▶ _What to do_
Would you set down the whole listing again exactly as it appears?

▶ _Records for processing_
=-=-=
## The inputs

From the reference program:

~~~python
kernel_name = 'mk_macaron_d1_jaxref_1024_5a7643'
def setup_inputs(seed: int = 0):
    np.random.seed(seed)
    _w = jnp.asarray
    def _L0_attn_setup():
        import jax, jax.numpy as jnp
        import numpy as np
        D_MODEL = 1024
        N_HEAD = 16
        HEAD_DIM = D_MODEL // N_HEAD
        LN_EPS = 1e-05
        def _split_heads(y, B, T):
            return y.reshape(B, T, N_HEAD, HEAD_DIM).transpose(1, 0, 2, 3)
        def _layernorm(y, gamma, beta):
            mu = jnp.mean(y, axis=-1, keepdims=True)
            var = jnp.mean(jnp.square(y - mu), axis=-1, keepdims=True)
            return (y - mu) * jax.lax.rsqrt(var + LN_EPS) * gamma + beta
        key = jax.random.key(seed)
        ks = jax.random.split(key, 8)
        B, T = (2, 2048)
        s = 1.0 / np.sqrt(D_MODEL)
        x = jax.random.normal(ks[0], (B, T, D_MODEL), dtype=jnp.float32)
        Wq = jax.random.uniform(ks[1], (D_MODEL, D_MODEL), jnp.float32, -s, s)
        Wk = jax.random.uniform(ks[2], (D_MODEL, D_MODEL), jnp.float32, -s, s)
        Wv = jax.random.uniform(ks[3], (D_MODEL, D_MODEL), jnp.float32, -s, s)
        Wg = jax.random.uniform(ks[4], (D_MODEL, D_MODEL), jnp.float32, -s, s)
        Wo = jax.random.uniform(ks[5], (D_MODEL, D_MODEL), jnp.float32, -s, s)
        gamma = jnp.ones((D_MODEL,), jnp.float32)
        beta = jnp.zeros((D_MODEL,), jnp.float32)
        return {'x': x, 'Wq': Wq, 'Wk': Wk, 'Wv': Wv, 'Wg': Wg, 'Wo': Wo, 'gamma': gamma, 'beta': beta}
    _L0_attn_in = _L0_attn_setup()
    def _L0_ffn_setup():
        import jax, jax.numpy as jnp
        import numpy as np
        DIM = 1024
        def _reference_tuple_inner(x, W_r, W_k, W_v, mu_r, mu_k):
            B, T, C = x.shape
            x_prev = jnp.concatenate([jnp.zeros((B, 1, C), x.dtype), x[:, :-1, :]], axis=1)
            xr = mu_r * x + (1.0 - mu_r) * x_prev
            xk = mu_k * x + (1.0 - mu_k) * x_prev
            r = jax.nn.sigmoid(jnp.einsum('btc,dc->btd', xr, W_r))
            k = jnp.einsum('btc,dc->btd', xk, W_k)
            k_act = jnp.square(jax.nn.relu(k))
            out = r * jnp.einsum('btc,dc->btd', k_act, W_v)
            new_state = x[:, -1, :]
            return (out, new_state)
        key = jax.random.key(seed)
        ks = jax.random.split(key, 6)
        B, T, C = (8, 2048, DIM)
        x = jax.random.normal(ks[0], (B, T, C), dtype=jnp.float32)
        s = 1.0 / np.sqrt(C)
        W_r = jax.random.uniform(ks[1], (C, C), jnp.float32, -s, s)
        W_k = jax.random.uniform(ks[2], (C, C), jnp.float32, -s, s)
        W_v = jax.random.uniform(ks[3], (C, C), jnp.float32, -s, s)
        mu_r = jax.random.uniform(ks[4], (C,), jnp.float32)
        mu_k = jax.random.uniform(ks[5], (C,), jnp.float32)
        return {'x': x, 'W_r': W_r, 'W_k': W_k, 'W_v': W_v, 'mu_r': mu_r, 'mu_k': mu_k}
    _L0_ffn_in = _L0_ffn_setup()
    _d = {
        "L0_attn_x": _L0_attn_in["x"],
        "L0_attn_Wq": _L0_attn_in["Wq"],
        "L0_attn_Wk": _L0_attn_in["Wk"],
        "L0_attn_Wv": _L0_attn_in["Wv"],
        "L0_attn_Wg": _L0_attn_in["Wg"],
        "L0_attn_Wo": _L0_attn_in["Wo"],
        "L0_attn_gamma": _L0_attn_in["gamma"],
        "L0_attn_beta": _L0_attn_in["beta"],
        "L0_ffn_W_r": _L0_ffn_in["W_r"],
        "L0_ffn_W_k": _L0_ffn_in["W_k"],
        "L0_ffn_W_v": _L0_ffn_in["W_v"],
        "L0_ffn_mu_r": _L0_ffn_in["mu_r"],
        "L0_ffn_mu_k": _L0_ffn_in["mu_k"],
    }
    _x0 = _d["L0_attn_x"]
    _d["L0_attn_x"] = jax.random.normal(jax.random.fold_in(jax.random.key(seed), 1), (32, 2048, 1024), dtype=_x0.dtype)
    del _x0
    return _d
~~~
=-=-=
▶ _Written solution_
## The inputs

From the reference program:

~~~python
kernel_name = 'mk_macaron_d1_jaxref_1024_5a7643'
def setup_inputs(seed: int = 0):
    np.random.seed(seed)
    _w = jnp.asarray
    def _L0_attn_setup():
        import jax, jax.numpy as jnp
        import numpy as np
        D_MODEL = 1024
        N_HEAD = 16
        HEAD_DIM = D_MODEL // N_HEAD
        LN_EPS = 1e-05
        def _split_heads(y, B, T):
            return y.reshape(B, T, N_HEAD, HEAD_DIM).transpose(1, 0, 2, 3)
        def _layernorm(y, gamma, beta):
            mu = jnp.mean(y, axis=-1, keepdims=True)
            var = jnp.mean(jnp.square(y - mu), axis=-1, keepdims=True)
            return (y - mu) * jax.lax.rsqrt(var + LN_EPS) * gamma + beta
        key = jax.random.key(seed)
        ks = jax.random.split(key, 8)
        B, T = (2, 2048)
        s = 1.0 / np.sqrt(D_MODEL)
        x = jax.random.normal(ks[0], (B, T, D_MODEL), dtype=jnp.float32)
        Wq = jax.random.uniform(ks[1], (D_MODEL, D_MODEL), jnp.float32, -s, s)
        Wk = jax.random.uniform(ks[2], (D_MODEL, D_MODEL), jnp.float32, -s, s)
        Wv = jax.random.uniform(ks[3], (D_MODEL, D_MODEL), jnp.float32, -s, s)
        Wg = jax.random.uniform(ks[4], (D_MODEL, D_MODEL), jnp.float32, -s, s)
        Wo = jax.random.uniform(ks[5], (D_MODEL, D_MODEL), jnp.float32, -s, s)
        gamma = jnp.ones((D_MODEL,), jnp.float32)
        beta = jnp.zeros((D_MODEL,), jnp.float32)
        return {'x': x, 'Wq': Wq, 'Wk': Wk, 'Wv': Wv, 'Wg': Wg, 'Wo': Wo, 'gamma': gamma, 'beta': beta}
    _L0_attn_in = _L0_attn_setup()
    def _L0_ffn_setup():
        import jax, jax.numpy as jnp
        import numpy as np
        DIM = 1024
        def _reference_tuple_inner(x, W_r, W_k, W_v, mu_r, mu_k):
            B, T, C = x.shape
            x_prev = jnp.concatenate([jnp.zeros((B, 1, C), x.dtype), x[:, :-1, :]], axis=1)
            xr = mu_r * x + (1.0 - mu_r) * x_prev
            xk = mu_k * x + (1.0 - mu_k) * x_prev
            r = jax.nn.sigmoid(jnp.einsum('btc,dc->btd', xr, W_r))
            k = jnp.einsum('btc,dc->btd', xk, W_k)
            k_act = jnp.square(jax.nn.relu(k))
            out = r * jnp.einsum('btc,dc->btd', k_act, W_v)
            new_state = x[:, -1, :]
            return (out, new_state)
        key = jax.random.key(seed)
        ks = jax.random.split(key, 6)
        B, T, C = (8, 2048, DIM)
        x = jax.random.normal(ks[0], (B, T, C), dtype=jnp.float32)
        s = 1.0 / np.sqrt(C)
        W_r = jax.random.uniform(ks[1], (C, C), jnp.float32, -s, s)
        W_k = jax.random.uniform(ks[2], (C, C), jnp.float32, -s, s)
        W_v = jax.random.uniform(ks[3], (C, C), jnp.float32, -s, s)
        mu_r = jax.random.uniform(ks[4], (C,), jnp.float32)
        mu_k = jax.random.uniform(ks[5], (C,), jnp.float32)
        return {'x': x, 'W_r': W_r, 'W_k': W_k, 'W_v': W_v, 'mu_r': mu_r, 'mu_k': mu_k}
    _L0_ffn_in = _L0_ffn_setup()
    _d = {
        "L0_attn_x": _L0_attn_in["x"],
        "L0_attn_Wq": _L0_attn_in["Wq"],
        "L0_attn_Wk": _L0_attn_in["Wk"],
        "L0_attn_Wv": _L0_attn_in["Wv"],
        "L0_attn_Wg": _L0_attn_in["Wg"],
        "L0_attn_Wo": _L0_attn_in["Wo"],
        "L0_attn_gamma": _L0_attn_in["gamma"],
        "L0_attn_beta": _L0_attn_in["beta"],
        "L0_ffn_W_r": _L0_ffn_in["W_r"],
        "L0_ffn_W_k": _L0_ffn_in["W_k"],
        "L0_ffn_W_v": _L0_ffn_in["W_v"],
        "L0_ffn_mu_r": _L0_ffn_in["mu_r"],
        "L0_ffn_mu_k": _L0_ffn_in["mu_k"],
    }
    _x0 = _d["L0_attn_x"]
    _d["L0_attn_x"] = jax.random.normal(jax.random.fold_in(jax.random.key(seed), 1), (32, 2048, 1024), dtype=_x0.dtype)
    del _x0
    return _d
~~~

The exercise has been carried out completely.